# PROBLEM DETAILS
What lines below include the string "KMAX"? Pick them out and copy them.
[EXERCISE MATERIAL — start]
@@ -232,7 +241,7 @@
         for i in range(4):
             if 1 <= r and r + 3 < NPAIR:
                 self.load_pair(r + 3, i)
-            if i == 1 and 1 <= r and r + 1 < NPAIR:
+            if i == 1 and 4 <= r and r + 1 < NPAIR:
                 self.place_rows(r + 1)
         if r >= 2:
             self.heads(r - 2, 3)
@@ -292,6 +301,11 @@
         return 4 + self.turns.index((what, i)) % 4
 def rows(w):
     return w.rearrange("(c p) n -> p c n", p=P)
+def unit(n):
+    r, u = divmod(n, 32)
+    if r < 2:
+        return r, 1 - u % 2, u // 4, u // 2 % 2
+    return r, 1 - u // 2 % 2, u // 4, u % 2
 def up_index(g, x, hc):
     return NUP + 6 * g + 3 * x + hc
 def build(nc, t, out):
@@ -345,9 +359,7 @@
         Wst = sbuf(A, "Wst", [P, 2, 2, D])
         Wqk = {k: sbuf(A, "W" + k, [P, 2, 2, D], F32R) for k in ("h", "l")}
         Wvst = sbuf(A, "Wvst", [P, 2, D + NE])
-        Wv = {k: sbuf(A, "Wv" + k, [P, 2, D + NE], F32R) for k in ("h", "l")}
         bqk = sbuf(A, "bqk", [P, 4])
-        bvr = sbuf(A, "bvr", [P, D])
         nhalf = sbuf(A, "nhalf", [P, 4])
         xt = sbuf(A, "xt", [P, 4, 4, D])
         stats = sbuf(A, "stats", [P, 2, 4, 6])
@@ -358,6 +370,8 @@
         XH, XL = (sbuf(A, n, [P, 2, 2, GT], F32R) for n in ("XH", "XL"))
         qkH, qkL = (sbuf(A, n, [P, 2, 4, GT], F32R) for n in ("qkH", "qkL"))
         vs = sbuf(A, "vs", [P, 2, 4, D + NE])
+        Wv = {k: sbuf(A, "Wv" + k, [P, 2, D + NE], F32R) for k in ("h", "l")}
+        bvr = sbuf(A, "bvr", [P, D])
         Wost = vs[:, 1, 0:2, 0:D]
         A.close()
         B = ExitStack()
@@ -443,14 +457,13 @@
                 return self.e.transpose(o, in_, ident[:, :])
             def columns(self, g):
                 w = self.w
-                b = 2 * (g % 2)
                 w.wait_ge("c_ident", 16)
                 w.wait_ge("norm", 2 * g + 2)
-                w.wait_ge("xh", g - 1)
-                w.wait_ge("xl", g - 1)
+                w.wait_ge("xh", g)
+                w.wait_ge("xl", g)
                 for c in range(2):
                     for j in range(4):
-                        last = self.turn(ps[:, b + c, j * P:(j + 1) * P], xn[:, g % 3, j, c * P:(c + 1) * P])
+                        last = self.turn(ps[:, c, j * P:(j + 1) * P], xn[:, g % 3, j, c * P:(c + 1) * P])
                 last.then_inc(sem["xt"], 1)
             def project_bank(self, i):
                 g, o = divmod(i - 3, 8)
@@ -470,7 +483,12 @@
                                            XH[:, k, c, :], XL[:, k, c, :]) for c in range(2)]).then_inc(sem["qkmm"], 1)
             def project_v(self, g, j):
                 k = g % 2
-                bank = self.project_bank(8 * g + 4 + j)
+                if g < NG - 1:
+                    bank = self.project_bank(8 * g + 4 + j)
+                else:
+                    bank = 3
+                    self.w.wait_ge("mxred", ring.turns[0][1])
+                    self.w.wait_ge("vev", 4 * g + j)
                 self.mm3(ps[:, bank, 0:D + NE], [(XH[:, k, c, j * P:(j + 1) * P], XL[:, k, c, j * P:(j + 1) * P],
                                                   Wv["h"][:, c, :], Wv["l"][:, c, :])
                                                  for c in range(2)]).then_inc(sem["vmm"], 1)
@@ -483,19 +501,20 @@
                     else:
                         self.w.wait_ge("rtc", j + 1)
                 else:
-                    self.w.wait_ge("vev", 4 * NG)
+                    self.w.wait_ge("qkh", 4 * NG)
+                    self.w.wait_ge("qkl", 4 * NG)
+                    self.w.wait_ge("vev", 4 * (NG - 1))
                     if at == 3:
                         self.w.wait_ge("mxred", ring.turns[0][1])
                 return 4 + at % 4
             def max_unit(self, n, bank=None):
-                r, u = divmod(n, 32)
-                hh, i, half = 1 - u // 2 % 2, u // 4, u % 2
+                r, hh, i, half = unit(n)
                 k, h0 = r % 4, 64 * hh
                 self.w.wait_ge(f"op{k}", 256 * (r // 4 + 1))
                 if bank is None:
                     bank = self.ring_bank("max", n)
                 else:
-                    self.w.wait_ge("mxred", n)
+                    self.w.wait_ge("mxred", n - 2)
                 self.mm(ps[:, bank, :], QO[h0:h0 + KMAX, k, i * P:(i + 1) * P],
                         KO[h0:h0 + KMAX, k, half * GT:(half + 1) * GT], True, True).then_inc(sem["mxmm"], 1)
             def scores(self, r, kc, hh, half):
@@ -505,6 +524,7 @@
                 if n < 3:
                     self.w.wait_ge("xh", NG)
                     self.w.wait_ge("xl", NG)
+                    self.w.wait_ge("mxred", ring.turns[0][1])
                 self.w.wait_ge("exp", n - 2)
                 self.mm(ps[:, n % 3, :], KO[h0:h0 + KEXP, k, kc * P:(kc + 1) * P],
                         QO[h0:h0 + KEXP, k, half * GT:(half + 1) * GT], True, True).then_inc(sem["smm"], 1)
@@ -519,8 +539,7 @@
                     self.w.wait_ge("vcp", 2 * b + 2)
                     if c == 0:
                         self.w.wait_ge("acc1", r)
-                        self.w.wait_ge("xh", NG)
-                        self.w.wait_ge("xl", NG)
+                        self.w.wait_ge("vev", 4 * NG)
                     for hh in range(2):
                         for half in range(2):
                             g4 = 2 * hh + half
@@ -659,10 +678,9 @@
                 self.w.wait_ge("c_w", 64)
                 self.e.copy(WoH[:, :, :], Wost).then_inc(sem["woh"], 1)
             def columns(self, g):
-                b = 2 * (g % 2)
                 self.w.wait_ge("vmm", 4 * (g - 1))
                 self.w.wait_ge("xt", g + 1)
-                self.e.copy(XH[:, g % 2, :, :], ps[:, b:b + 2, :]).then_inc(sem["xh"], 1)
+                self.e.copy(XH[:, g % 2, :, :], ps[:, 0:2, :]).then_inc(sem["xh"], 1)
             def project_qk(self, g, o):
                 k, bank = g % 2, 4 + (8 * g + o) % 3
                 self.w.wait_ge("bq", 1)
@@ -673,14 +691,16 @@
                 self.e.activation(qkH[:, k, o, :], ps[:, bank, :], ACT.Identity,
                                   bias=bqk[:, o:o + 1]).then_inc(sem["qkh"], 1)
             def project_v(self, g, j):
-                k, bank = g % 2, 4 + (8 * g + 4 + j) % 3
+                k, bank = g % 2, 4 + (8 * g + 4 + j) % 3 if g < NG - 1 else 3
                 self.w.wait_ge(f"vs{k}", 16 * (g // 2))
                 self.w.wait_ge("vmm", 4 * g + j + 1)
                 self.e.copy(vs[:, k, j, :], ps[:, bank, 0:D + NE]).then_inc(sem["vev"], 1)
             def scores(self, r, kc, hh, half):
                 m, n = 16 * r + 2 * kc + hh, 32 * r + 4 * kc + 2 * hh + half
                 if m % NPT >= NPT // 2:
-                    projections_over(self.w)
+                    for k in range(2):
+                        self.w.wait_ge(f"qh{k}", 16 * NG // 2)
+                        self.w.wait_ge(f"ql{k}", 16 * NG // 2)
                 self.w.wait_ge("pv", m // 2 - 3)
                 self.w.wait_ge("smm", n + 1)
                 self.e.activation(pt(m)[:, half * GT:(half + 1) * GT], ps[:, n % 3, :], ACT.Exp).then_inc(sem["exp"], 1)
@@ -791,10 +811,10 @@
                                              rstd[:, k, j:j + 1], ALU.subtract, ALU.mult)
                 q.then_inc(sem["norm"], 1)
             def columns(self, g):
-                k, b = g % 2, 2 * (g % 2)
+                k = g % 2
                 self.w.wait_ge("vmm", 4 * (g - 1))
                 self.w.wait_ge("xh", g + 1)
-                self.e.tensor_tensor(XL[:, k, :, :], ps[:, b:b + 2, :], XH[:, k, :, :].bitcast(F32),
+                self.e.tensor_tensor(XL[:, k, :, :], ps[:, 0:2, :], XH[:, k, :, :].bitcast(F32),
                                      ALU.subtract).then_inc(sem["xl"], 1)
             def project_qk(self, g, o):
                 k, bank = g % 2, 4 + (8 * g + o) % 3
[EXERCISE MATERIAL — finish]
[EXERCISE MATERIAL — start]
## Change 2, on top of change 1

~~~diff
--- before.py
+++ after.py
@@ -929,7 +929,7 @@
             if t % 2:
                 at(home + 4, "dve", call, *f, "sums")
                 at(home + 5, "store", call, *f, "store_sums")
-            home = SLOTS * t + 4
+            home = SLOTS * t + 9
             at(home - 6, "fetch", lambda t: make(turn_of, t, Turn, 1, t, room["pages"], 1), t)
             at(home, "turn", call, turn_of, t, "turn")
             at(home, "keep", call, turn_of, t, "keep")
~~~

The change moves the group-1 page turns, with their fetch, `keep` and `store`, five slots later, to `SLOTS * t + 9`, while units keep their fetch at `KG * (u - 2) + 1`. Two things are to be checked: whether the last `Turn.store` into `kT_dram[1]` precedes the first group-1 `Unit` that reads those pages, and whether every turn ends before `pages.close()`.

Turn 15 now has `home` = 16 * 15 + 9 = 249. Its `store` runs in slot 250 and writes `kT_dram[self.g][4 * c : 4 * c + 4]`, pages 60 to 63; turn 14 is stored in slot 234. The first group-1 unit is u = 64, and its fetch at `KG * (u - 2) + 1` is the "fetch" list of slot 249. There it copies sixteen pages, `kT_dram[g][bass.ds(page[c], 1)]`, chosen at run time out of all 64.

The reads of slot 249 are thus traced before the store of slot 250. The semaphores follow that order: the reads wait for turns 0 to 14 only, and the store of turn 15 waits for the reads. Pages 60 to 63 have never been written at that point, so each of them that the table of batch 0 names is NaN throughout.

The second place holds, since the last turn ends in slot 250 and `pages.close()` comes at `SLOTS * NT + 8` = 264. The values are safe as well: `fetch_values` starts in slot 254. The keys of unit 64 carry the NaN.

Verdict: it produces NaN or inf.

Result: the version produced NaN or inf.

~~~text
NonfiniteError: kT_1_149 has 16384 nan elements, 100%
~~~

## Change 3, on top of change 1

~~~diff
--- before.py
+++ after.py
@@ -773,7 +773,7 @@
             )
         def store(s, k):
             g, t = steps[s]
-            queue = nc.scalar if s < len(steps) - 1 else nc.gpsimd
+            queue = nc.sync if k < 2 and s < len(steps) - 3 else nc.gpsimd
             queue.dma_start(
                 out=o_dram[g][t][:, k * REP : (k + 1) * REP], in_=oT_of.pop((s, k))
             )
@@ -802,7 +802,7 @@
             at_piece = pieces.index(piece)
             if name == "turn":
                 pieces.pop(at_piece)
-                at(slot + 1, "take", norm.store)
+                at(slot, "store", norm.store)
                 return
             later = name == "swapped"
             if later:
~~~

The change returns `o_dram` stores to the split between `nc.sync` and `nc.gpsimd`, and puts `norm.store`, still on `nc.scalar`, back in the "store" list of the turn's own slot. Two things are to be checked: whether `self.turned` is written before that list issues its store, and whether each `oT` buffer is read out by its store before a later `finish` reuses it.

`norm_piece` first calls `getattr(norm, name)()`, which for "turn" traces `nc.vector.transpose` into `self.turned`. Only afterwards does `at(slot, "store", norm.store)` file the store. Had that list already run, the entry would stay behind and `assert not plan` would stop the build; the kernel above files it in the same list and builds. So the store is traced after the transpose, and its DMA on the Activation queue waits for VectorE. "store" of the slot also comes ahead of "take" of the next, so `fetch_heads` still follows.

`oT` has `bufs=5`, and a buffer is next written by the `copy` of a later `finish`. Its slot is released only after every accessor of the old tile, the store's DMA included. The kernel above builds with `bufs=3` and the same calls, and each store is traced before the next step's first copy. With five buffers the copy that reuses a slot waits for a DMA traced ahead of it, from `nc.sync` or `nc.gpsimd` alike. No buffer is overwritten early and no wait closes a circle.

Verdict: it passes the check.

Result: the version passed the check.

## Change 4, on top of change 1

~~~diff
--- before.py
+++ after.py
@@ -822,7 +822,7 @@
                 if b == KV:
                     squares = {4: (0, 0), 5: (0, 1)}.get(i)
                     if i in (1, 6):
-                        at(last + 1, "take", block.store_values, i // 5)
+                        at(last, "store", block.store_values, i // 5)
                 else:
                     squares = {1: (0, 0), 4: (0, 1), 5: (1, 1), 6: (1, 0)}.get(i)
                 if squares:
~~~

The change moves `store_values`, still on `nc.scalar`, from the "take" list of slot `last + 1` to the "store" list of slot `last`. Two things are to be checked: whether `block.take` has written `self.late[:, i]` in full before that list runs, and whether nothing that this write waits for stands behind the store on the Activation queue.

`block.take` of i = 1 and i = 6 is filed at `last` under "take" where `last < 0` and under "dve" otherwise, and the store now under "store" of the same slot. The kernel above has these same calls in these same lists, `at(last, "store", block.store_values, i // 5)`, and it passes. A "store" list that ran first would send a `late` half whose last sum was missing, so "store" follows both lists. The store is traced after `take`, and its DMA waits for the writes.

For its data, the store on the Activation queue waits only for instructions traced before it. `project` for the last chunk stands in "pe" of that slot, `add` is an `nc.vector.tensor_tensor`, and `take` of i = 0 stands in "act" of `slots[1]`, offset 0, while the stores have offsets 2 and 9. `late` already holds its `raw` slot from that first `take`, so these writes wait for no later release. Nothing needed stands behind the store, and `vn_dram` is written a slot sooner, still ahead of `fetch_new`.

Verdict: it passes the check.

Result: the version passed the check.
[EXERCISE MATERIAL — finish]
# OUTPUT
                 self.mm(ps[:, bank, :], QO[h0:h0 + KMAX, k, i * P:(i + 1) * P],
                         KO[h0:h0 + KMAX, k, half * GT:(half + 1) * GT], True, True).then_inc(sem["mxmm"], 1)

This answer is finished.